Whatever the original goals of compliance assistance, there's no question
that its "flexible" and "business-friendly"
aspects are what have made it catch on like a cult in statehouses across
the country in the past five years. Some
states have supplemented the new approach with cabinet-level offices to run
interference for businesses, helping them
to cut deals or avoid penalties. Former Virginia Gov. George Allen
pioneered this movement, modeling his own effort
on former Vice President Dan Quayle's Council on Competitiveness, which
became notorious during the Bush
administration for its efforts to gut environmental laws. New York Gov.
George Pataki has followed suit with the
Governor's Office of Regulatory Reform. Technically, the office existed
before, but only as a three-person
ombudsman for small businesses. Now staffed by about thirty, the office was
developed by Pataki's current budget
director Bob King, and "they are in the driver's seat when it comes to
environmental regulation," says one source in
the New York state government. "They've had a major chilling effect on
enforcement."

There's also no doubt that when states use compliance assistance without
holding businesses accountable through
inspections and a credible threat of enforcement, they are virtually
inviting polluters to ignore the law. "There's been a
massive shift in the approach to enforcement," says one New York state
official. "The [enforcement] numbers have
gone down.
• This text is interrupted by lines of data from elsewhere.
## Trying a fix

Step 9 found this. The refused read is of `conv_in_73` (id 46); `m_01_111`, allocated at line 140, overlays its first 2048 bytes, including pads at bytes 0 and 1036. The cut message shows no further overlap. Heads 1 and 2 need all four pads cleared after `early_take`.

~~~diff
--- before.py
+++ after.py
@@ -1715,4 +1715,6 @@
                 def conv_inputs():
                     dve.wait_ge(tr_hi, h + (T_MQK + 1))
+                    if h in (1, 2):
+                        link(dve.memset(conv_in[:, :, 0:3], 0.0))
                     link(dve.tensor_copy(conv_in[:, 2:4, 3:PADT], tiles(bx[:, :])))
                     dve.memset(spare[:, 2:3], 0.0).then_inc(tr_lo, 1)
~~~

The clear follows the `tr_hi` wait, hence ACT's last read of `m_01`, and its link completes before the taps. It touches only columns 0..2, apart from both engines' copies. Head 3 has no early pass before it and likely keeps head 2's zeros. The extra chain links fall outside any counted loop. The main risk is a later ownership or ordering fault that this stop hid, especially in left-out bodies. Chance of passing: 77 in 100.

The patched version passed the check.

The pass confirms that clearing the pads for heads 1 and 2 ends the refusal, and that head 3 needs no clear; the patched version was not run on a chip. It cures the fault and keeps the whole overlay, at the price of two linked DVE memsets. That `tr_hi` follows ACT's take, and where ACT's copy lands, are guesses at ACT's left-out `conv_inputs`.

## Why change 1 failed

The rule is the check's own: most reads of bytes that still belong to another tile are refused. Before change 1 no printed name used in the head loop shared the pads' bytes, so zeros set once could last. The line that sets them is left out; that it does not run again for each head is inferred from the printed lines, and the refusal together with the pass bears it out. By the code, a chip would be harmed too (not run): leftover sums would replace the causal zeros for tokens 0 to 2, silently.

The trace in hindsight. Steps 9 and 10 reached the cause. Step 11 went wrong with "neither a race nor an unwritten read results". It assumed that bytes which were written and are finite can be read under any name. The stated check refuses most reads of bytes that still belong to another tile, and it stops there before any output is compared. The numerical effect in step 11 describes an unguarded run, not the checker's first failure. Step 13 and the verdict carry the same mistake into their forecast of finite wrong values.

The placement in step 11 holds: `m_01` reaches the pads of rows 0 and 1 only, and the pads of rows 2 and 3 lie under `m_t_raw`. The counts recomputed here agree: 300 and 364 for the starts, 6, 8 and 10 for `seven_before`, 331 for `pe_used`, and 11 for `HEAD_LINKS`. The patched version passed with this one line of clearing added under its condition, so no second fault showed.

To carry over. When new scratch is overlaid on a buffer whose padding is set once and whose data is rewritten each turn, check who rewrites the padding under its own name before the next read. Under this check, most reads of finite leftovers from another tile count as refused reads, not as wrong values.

When you confront [agency officials] they say compliance is up.
But there's no way to check. What I've
heard from business is that no one is watching. They couldn't be happier."

Taking It Easy

An avalanche of anecdotal information suggests that in this new era,
officials who prosecute the law vigorously are
often pressured to cool it. If they don't, they face retaliation. Consider
Captain Ronald Gatto, a cop in New York
City's Department of Environmental Protection. You might suppose that Mayor
Rudolph Giuliani would be proud of
Captain Gatto. After all, Gatto has a law enforcement record to match Mayor
Rudy's. He has personally made 156
arrests for environmental crimes since 1990, with a 100 percent conviction
rate. The DEP's police unit is tiny, and
local environmentalists claim that Gatto is almost single-handedly
responsible for protecting the network of reservoirs
that supply the city's drinking water.

But instead of rewarding Gatto for his good work, Giuliani's administration
has subjected him to a steady campaign of
harassment, including denial of pay raises and promotions, and a series of
probes of his conduct by the city's
Department of Investigations, all of which came up with nothing. (In one
instance the investigators broke into his
office and stole his personal and police documents.) Gatto and his unit
have been so starved of necessary equipment
that he was forced to buy his own police telephone, fax machine, video
camera and the dye tablets necessary for
conducting wastewater investigations. In June he was reassigned away from
enforcement activities and effectively
demoted.

Giuliani's critics claim that his reluctance to police the watershed is a
favor to upstate developers and politicians, who
don't like to see environmental laws getting in the way of business, and
whose support happens to be vital to Giuliani's
upcoming Senate bid. Whatever the reasons, there's no doubt that the mayor
is flirting with disaster. If its water
supply deteriorates much further, the city will be forced under federal law
to construct a filtration plant for $8 billion,
at an annual operating cost of $300 million. By then, of course, Rudy will
either be sitting in the Capitol or in his
favorite lawn chair. Either way, he won't be mayor.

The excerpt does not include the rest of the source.